How Saudi Arabia treats Christians

Saudi Arabia is home to the two holiest Muslim sites, Mecca and Medina, and the Saudi government, with its allied religious establishment, considers itself the authoritative voice of Islam. The Saudi king’s official title is ‘Custodian of the two holy mosques’, indicating the importance that the royal family attaches to Islam.
    The region once had a large Christian population, which was expelled during the reign of Caliph Umar (AD 634-644) shortly after Muhammad’s death. Today, Saudi Arabia is one of the most conservative Sunni Muslim countries in the world, following an extreme and puritanical version of Islam called Wahhabism.
    This form of Islam originated in Saudi Arabia in the eighteenth century and is now being propagated all over the world, using the wealth from Saudi oil money.
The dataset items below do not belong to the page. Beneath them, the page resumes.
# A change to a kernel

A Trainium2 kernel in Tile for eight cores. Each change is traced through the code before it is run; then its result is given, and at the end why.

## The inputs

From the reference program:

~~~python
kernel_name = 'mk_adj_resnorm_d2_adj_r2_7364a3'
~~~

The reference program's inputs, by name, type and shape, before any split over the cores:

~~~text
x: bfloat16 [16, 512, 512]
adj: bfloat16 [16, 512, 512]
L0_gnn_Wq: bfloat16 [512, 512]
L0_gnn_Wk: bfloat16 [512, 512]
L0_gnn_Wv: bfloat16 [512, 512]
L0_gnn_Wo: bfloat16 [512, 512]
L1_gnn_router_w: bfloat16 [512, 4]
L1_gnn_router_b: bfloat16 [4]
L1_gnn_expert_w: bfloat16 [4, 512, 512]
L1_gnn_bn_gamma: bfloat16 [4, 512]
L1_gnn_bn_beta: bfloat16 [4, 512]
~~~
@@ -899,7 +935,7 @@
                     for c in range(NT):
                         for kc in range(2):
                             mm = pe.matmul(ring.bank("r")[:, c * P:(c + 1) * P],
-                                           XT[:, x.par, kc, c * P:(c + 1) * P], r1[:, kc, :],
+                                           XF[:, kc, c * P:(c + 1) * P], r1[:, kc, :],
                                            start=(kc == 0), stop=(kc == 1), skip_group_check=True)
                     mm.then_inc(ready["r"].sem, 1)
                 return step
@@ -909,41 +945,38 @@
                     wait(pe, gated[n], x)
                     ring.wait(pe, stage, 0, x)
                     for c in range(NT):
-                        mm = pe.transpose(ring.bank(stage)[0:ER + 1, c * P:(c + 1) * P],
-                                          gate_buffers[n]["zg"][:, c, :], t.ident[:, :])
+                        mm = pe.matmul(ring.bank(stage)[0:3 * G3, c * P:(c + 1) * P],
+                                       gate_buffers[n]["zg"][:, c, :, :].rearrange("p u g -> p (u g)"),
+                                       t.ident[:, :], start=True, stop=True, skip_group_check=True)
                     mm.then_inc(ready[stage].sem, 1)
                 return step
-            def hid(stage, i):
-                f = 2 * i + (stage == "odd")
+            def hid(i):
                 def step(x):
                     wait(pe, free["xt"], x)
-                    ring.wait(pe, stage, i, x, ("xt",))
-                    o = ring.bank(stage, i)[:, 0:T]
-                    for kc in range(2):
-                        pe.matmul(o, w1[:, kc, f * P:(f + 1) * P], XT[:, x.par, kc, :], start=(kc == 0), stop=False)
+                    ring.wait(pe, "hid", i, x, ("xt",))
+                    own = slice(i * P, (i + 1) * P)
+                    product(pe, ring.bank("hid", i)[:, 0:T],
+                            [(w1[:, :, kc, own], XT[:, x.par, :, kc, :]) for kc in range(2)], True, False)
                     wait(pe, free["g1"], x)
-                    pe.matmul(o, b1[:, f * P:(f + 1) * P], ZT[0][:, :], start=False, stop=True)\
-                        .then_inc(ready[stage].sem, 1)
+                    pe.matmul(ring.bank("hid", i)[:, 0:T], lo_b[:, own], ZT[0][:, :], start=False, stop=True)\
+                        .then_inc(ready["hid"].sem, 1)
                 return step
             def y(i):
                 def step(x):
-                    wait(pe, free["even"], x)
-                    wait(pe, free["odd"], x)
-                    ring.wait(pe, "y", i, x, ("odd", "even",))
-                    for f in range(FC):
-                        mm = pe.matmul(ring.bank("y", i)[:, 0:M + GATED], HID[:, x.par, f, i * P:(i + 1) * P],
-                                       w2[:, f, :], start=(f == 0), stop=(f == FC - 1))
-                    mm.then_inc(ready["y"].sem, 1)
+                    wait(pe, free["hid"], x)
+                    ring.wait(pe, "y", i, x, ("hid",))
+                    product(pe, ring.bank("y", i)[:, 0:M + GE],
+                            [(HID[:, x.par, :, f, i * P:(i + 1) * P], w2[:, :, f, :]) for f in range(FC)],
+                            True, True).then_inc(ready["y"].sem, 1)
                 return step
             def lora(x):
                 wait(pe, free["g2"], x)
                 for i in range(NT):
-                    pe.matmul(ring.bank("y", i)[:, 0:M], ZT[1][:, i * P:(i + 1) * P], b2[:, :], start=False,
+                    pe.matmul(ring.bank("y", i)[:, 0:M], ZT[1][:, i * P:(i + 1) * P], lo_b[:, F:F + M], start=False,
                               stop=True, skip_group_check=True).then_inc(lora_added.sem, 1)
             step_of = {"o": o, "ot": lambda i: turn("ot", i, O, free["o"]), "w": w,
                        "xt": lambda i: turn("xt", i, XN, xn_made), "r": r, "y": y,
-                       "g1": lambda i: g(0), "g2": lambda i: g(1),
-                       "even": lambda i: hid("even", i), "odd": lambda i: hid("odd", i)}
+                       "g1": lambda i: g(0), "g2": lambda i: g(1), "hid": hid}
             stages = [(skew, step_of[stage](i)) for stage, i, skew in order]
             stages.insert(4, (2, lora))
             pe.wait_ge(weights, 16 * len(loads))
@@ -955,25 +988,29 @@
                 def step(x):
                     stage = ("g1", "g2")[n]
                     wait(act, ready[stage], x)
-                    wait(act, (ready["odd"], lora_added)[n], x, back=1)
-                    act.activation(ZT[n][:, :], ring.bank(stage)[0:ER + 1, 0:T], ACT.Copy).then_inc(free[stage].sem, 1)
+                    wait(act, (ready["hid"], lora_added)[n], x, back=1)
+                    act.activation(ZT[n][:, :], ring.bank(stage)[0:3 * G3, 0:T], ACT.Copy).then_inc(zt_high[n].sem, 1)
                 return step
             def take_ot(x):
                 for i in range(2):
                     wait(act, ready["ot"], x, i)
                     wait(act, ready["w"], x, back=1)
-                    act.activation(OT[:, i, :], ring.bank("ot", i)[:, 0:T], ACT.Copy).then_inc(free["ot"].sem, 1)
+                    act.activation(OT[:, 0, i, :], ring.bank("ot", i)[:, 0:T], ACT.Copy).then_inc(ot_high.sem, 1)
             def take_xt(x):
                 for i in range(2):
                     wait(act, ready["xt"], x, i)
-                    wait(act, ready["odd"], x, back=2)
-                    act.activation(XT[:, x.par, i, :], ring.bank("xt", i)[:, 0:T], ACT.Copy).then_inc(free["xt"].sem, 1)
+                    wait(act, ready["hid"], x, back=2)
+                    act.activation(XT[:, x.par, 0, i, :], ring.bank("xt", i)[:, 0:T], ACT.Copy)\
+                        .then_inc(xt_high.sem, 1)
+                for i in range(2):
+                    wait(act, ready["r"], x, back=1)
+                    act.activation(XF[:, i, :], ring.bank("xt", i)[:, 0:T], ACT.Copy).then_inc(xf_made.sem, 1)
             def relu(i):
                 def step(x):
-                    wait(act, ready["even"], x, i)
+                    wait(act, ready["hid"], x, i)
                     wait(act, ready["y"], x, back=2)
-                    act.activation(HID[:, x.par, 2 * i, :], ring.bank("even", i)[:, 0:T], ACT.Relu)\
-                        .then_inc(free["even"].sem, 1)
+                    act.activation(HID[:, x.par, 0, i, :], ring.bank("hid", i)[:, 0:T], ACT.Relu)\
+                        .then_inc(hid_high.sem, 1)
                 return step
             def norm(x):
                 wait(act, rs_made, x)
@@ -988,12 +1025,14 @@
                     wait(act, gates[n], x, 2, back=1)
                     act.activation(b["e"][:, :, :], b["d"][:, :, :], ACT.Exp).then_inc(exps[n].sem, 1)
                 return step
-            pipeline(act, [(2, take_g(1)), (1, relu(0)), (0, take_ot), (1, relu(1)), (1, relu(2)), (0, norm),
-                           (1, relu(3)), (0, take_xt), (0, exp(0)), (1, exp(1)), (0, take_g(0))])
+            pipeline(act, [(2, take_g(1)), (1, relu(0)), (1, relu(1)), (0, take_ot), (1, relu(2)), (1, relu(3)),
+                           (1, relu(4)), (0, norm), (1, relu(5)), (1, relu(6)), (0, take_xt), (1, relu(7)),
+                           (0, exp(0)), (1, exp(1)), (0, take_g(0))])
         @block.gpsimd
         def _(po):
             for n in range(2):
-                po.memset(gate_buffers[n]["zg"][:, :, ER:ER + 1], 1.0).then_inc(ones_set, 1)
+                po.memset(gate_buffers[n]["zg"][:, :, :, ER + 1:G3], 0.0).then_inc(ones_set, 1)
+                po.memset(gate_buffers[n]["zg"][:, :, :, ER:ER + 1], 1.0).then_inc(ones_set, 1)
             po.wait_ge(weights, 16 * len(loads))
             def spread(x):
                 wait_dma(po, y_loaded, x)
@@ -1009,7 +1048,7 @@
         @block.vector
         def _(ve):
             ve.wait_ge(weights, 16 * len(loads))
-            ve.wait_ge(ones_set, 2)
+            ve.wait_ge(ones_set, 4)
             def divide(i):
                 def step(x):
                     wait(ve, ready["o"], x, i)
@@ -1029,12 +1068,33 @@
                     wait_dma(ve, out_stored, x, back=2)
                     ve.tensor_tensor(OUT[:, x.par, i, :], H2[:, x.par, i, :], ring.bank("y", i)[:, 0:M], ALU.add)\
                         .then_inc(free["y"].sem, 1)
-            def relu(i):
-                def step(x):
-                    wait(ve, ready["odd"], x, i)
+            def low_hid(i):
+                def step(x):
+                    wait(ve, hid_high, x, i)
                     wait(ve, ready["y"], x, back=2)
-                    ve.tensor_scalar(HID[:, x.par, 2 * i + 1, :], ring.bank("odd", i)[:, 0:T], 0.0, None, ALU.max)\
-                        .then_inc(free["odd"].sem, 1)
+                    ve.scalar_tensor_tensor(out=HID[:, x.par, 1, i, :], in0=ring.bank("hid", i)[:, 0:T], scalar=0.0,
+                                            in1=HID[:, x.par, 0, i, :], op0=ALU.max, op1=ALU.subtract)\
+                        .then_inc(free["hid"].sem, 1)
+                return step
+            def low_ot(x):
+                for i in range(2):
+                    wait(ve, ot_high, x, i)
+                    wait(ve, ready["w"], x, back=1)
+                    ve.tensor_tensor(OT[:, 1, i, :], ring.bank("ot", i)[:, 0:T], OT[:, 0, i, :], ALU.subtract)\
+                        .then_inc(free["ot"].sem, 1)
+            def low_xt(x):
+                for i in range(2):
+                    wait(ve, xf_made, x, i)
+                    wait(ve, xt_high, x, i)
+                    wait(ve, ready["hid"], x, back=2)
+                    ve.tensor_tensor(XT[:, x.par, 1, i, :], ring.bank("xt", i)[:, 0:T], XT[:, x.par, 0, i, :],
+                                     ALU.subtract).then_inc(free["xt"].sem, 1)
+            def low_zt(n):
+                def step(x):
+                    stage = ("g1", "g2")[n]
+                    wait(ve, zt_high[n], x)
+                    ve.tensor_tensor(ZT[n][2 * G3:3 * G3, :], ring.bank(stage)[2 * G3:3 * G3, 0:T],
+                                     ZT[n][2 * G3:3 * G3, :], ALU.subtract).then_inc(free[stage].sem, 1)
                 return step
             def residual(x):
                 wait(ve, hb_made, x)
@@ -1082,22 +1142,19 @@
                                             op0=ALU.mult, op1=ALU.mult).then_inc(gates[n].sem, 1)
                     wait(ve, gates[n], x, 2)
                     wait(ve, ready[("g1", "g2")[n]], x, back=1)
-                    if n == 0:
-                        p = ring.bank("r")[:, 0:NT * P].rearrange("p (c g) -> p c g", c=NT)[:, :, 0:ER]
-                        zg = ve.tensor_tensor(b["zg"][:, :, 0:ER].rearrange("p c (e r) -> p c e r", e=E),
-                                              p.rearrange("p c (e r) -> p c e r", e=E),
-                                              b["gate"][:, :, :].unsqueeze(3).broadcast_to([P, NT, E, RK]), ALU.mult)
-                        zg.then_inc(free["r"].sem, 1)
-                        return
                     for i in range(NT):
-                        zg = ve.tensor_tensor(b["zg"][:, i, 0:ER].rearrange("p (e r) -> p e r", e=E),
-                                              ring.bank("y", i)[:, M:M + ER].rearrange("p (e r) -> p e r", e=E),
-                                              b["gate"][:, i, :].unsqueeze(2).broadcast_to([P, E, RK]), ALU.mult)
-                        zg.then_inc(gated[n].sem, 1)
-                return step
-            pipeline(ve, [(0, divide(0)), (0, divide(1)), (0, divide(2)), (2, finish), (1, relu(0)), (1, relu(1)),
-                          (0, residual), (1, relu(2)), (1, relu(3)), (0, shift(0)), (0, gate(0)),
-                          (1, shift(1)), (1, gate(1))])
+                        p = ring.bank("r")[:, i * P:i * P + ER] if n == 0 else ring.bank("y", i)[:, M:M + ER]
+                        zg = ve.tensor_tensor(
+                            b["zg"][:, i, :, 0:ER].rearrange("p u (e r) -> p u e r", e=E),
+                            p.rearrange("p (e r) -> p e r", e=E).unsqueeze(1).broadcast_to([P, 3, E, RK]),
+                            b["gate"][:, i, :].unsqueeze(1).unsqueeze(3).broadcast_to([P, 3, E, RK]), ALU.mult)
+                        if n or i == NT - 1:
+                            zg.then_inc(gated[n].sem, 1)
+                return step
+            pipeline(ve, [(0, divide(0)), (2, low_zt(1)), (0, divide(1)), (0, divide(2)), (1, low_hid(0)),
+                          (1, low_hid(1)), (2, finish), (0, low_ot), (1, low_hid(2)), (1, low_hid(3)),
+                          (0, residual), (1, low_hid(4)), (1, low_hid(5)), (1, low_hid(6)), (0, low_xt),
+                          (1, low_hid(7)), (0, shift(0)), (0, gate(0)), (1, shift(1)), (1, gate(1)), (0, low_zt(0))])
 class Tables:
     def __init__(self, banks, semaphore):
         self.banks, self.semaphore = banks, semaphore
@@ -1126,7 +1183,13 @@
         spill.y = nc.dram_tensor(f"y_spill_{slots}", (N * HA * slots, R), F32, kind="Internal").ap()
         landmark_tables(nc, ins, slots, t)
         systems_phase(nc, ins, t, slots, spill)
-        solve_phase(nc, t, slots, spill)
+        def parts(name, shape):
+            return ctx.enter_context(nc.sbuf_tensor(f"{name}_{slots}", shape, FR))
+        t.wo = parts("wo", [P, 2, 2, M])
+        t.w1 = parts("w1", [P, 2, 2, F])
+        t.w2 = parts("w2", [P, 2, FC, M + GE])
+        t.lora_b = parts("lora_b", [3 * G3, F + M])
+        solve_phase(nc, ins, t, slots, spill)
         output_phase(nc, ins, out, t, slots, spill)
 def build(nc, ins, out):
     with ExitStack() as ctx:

    Saudi Arabia claims that the Quran is its constitution and that all its laws and regulations are promulgated in accordance with sharia (which prescribes the death sentence for converts from Islam).
    There is no freedom of religion, and the Saudi government denies that there are Saudi Christians. This is untrue, but the number of Saudi Christians is known only to the Lord.
    Most are secret believers. In summer 2008 a Saudi man working for the mutawaah burned his sister to death when he found out that she had converted to Christianity.
    Christians and other non-Muslims face discrimination, harassment and abuse, especially at the hands of the mutawaah, the religious police. No non-Muslim is allowed in Mecca and everyone must follow the Muslim dress and moral codes, including fasting during Ramadan.
    
Hatred

Intolerance towards non-Muslims is also promoted at schools, in textbooks containing passages that propagate discrimination and hatred against Christians and other non-Muslims.
    The number of Saudi nationals who are converts from Islam to Christianity can only be guessed. Conservative Sunni Muslim clerics reportedly pray for the destruction of Christians and issue fatwas that justify violent acts against Christians. Virulently anti-Christian sentiments are also expressed in the country’s official media.
    Millions of foreign workers from South Asia, Africa and the West are living in Saudi Arabia, many of whom profess to be Christians.
    The Government has stated that expatriate Christians are free to worship in private. However, the mutawaah still sometimes raid private worship services, as they did quite frequently before the government announcement.
    On 19 March 2010, four mutawaah officers and a police officer raided an Indian Christian prayer service that was held in a private home. They took photographs and a video, confiscated Bibles, and arrested the pastor and two worshippers, detaining them in the local police station for five days.